Pumpkin is Dad’s pet name for me. Pumpkin, or Pumpkin Pie. My real name is Jenny. Jenny Josephine Penny. Dad calls us his three Ps: Petal, Pip and Pumpkin. I don’t know how Petal became Petal; probably because she is so beautiful, like a flower. Pip is short for Pipsqueak. Meaning (I think) something little. Pumpkin, I am afraid to say, rather speaks for itself.

It didn’t bother me so much being called Pumpkin when I was little, but it is not such fun when you are twelve years old. It is not dignified. It brings to mind a great round orange thing. Mum says it is a term of endearment and nothing whatsoever to do with great round orange things. Huh! I wonder how she would like it?

At school, thank goodness, I am usually just Jenny, or Jen.

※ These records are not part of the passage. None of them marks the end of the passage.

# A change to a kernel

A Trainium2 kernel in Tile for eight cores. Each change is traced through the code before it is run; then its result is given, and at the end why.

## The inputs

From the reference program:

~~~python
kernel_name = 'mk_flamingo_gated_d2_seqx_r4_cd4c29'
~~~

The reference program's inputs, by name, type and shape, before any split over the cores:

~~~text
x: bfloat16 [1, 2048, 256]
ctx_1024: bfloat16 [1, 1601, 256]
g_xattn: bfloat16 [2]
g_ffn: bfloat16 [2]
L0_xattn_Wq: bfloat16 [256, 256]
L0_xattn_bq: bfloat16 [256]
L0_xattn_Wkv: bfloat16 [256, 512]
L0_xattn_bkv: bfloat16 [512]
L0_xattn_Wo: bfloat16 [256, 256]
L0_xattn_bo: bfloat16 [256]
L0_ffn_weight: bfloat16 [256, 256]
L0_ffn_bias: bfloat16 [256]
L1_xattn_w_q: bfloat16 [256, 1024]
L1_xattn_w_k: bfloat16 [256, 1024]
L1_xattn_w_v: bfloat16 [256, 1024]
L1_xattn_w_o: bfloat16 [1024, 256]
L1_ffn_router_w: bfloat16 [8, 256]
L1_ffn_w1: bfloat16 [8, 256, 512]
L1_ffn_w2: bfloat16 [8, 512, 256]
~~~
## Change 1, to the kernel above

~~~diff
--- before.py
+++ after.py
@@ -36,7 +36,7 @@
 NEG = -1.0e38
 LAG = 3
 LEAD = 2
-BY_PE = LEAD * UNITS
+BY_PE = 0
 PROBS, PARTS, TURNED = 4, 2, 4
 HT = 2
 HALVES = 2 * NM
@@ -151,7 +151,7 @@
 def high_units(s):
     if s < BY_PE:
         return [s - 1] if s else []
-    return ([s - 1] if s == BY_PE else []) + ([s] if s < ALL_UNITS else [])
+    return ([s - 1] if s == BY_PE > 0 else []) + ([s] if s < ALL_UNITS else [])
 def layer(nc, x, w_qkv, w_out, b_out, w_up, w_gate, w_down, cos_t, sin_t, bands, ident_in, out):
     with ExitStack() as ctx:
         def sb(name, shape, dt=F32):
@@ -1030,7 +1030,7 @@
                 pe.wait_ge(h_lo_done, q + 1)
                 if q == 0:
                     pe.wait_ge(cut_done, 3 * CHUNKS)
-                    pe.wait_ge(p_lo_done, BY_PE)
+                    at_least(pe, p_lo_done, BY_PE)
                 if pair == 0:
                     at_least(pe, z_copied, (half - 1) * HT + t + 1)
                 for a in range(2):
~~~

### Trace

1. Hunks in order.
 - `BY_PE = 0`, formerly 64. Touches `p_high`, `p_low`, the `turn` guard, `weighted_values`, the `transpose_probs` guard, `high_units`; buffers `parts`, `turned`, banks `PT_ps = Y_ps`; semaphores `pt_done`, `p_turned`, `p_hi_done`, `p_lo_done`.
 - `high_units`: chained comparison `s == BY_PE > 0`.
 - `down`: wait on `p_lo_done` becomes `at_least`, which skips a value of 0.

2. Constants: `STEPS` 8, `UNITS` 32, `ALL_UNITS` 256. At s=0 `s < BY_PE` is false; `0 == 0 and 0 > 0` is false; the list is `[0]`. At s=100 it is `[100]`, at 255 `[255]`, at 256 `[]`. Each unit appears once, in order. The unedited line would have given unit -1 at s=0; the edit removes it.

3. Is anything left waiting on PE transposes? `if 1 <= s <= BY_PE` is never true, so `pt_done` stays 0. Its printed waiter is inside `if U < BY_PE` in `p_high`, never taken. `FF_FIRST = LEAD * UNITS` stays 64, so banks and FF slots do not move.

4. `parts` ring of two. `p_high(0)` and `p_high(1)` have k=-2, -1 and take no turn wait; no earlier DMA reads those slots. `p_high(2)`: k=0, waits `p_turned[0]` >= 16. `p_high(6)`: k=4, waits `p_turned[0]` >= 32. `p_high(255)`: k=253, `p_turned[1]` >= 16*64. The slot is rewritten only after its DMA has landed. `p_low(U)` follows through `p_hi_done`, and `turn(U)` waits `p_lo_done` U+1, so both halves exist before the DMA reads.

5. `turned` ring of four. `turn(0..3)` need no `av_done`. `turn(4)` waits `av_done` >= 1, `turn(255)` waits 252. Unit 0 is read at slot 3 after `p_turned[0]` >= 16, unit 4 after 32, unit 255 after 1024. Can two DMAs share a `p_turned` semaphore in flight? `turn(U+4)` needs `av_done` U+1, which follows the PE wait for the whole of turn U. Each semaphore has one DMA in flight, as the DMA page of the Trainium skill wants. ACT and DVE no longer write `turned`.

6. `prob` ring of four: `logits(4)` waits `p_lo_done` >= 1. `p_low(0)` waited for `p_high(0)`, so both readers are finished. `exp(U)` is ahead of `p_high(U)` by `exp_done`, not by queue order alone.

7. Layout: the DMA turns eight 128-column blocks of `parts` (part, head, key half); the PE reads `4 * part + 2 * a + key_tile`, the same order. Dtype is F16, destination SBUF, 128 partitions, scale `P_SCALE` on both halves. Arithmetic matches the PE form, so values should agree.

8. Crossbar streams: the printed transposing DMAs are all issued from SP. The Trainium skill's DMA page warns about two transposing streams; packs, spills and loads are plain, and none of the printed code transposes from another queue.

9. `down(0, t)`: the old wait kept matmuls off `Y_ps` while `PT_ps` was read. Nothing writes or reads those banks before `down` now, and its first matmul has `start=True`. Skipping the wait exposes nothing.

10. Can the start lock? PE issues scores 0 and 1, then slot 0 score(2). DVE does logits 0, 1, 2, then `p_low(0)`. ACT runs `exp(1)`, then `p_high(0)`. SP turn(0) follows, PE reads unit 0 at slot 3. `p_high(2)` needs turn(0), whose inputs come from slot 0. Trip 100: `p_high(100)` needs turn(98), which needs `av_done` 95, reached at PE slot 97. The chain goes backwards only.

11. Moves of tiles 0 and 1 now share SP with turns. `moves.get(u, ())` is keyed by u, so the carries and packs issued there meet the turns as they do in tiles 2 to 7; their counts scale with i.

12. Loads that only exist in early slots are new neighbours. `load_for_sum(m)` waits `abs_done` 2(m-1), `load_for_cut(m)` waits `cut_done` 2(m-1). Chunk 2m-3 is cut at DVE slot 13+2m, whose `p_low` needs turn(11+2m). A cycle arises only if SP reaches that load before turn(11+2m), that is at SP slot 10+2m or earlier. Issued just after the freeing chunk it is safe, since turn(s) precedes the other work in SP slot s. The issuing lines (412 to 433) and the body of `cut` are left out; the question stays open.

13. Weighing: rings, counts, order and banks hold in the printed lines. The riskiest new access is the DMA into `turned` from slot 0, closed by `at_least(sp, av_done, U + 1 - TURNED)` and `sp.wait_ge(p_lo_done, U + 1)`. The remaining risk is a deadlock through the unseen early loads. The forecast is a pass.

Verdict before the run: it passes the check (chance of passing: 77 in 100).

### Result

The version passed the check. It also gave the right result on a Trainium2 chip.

Nobody knows that at home I am Pumpkin. Only my best friend, Saffy, and she would never tell. We are hugely loyal to each other. Saffy is the only person in the entire world that I would tell my secrets to, because I know she can be trusted and would never betray me. Needless to say, I would never betray her, either, except maybe under torture, as I am not very brave. If people started pulling out my toenails with red hot pincers, or trying to drown me in buckets of water, I have this horrid feeling that I might perhaps talk. But not otherwise! Like the time in Juniors when she confided to me this big fear she had that she was not normal. She’d heard her mum telling someone how she’d been born in an incubator. Saffy, that is.